Charlie Steiner comments on A single principle related to many Alignment subproblems?

Charlie Steiner 1 May 2025 9:20 UTC
6 points
0
Thanks, this was pretty interesting.
Big problem is the free choice of “conceptual language” (universal Turing machine) when defining simplicity/comprehensibility. You at various points rely on an assumption that there is one unique scale of complexity (one ladder of $V_{1} . . . V_{k}$ ), and it’ll be shared between the humans and the AI. That’s not necessarily true, which creates a lot of leaks where an AI might do something that’s simple in the AI’s internal representation but complicated in the human’s.
It’s OK to make cars pink by using paint (“spots of paint” is an easier to optimize/comprehend variable). It’s not OK to make cars pink by manipulating individual water droplets in the air to create an elaborate rainbow-like illusion (“individual water droplets” is a harder to optimize/comprehend variable).
This raises a second problem, which is the “easy to optimize” criterion, and how it might depend on the environment and on what tech tree unlocks (both physical and conceptual) the agent already has. Pink paint is pretty sophisticated, even though our current society has commodified it so we can take getting some for granted. Starting from no tech tree unlocks at all, you can probably get to hacking humans before you can recreate the Sherwin Williams supply chain. But if we let environmental availability weigh on “easy to to optimize,” then the agent will be happy to switch from real paint to a hologram or a human-hack once the technology for those becomes developed and commodified.
When the metric is a bit fuzzy and informal, it’s easy to reach convenient/hopeful conclusions about how the human-intended behavior is easy to optimize, but it should be hard to trust those conclusions.
- Q Home 2 May 2025 7:15 UTC
  3 points
  0
  Parent
  You at various points rely on an assumption that there is one unique scale of complexity (one ladder of $V_{1} . . . V_{k}$ ), and it’ll be shared between the humans and the AI. That’s not necessarily true, which creates a lot of leaks where an AI might do something that’s simple in the AI’s internal representation but complicated in the human’s.
  I think there are many somewhat different scales of complexity, but they’re all shared between the humans and the AI, so we can choose any of them. We start with properties ( $X$ ) which are definitely easy to understand for humans. Then we gradually relax those properties. According to the principle, $X$ properties will capture all key variables relevant to the human values much earlier than top human mathematicians and physicists will stop understanding what those properties might describe. (Because most of the time, living a value-filled life doesn’t require using the best mathematical and physical knowledge of the day.) My model: “the entirety of human ontology >>> the part of human ontology a corrigible AI needs to share”.

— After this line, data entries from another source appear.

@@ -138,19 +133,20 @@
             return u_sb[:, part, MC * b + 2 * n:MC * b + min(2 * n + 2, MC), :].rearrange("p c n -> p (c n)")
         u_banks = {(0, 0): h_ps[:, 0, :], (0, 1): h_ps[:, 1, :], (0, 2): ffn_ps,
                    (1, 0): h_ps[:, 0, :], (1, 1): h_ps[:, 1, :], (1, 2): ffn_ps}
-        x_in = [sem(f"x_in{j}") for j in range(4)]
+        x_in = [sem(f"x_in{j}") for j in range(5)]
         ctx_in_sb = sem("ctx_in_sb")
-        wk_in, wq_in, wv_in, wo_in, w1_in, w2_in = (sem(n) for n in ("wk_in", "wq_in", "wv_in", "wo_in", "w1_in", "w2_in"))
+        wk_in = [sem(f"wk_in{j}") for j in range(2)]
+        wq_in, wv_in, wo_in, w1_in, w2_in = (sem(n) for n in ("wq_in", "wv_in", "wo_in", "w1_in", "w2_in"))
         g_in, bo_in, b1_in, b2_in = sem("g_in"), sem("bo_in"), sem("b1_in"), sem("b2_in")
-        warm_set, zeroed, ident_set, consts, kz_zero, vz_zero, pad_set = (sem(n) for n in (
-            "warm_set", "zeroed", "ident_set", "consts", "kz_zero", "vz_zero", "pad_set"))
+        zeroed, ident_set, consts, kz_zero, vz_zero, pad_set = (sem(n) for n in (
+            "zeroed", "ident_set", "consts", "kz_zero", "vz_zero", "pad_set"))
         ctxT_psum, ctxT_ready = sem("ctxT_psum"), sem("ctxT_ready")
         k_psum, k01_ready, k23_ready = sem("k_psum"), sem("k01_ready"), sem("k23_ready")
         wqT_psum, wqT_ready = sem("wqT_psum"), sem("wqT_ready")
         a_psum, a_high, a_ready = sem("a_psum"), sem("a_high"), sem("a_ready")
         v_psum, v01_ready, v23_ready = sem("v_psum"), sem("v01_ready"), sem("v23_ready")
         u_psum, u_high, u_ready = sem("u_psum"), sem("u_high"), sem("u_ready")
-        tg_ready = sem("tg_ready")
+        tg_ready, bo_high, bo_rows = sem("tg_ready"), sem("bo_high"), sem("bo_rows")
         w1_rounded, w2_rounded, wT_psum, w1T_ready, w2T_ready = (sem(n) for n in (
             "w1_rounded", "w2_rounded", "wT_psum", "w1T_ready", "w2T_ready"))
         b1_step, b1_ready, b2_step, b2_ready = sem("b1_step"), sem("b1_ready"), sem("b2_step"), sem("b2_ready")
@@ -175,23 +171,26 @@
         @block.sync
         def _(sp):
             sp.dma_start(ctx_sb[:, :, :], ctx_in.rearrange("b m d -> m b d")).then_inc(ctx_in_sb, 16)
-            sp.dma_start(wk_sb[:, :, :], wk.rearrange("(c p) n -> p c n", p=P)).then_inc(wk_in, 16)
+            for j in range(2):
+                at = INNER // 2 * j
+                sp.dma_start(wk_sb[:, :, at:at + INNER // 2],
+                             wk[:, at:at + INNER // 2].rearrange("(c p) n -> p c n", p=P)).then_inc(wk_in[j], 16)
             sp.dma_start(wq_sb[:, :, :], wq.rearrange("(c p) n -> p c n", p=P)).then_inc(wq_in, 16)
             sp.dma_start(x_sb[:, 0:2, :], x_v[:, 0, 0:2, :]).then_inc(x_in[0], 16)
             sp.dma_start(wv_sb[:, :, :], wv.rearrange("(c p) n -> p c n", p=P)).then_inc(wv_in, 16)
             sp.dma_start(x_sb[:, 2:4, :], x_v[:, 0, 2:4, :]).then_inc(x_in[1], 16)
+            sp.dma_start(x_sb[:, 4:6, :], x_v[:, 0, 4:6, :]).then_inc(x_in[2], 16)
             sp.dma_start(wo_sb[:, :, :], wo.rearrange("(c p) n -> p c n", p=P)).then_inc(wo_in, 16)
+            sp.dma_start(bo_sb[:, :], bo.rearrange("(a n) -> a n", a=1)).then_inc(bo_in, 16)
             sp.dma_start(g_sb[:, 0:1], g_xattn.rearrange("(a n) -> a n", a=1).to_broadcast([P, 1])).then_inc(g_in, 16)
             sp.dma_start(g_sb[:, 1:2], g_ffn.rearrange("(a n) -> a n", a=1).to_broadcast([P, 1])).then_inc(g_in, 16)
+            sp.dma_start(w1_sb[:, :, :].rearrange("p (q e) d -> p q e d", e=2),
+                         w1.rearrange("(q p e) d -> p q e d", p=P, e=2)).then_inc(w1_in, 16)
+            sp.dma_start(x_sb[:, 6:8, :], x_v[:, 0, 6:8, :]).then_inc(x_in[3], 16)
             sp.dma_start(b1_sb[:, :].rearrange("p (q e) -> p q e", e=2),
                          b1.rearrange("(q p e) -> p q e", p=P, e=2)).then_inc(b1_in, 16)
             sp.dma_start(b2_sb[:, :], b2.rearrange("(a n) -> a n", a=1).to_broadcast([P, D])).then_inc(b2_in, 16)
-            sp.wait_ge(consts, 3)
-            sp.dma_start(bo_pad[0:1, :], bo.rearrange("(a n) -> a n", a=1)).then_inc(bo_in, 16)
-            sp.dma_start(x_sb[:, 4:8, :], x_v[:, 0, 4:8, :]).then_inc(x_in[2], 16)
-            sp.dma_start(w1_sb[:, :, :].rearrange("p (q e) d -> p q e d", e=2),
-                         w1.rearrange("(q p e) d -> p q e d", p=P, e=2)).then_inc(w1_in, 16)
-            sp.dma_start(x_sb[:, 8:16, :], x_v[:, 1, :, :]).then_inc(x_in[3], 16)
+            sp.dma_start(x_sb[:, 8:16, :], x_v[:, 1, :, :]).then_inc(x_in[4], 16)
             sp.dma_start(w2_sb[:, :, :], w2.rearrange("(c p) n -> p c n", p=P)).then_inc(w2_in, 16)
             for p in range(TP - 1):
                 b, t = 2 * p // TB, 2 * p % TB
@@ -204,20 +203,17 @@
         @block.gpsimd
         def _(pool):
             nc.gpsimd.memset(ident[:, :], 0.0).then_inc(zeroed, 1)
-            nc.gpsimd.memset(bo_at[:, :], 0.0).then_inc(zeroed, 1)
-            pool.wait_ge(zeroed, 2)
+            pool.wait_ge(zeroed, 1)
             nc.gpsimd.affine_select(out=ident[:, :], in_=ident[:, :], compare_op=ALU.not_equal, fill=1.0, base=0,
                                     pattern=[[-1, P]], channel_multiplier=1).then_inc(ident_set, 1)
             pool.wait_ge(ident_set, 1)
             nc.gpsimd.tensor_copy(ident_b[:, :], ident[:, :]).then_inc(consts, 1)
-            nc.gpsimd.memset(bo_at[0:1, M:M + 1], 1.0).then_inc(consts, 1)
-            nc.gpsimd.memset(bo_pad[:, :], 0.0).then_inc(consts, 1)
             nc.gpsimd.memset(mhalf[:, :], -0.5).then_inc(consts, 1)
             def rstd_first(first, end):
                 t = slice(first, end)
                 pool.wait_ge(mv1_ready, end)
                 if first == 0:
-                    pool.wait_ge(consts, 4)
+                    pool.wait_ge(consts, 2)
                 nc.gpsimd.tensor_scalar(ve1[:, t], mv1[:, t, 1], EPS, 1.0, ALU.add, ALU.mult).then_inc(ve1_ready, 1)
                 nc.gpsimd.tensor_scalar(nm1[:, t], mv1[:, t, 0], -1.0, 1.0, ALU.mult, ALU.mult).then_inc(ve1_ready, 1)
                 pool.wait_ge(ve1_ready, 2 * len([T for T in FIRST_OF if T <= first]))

  This raises a second problem, which is the “easy to optimize” criterion, and how it might depend on the environment and on what tech tree unlocks (both physical and conceptual) the agent already has. Pink paint is pretty sophisticated, even though our current society has commodified it so we can take getting some for granted. Starting from no tech tree unlocks at all, you can probably get to hacking humans before you can recreate the Sherwin Williams supply chain.
  There are three important possibilities relevant to your hypothetical:
  - If technology T and human hacking are equally hard to comprehend, then (a) we don’t want the AI to build technology T or (b) the AI should be able to screen off technology T from humans more or less perfectly. For example, maybe producing paint requires complex manipulations with matter, but those manipulations should be screened off from humans. The last paragraph in this section mentions a similar situation.
  - Technology T is easier to comprehend than human hacking, but it’s more expensive (requires more resources). Then we should be able to allow the AI to use those resources, if we want to. We should be controlling how much resources the AI is using anyway, so I’m not introducing any unnatural epicycles here.^[1]
  - If humans themselves built technology T which affects them in a complicated way (e.g. drugs), it doesn’t mean the AI should build similar types of technology on its own.
  My point here is that I don’t think technology undermines the usefulness of my metric. And I don’t think that’s a coincidence. According to the principle, one or both of the below should be true:
  1. Up to this point in time, technology never affected what’s easy to optimize/comprehend on a deep enough level.
  2. Up to this point in time, humans never used technology to optimize/comprehend (on a deep enough level) most of their fundamental values.
  If neither were true, we would believe that technology radically changed fundamental human values at some point in the past. We would see life without technology as devoid of most non-trivial human values.
  When the metric is a bit fuzzy and informal, it’s easy to reach convenient/hopeful conclusions about how the human-intended behavior is easy to optimize, but it should be hard to trust those conclusions.
  The selling point of my idea is that it comes with a story for why it’s logically impossible for it to fail or why all of its flaws should be easy to predict and fix. Is it easy to come up with such story for other ideas? I agree that it’s too early to buy that story. But I think it’s original and probable enough to deserve attention.
  1. ^
    Remember that I’m talking about a Task-directed AGI, not a Sovereign AGI.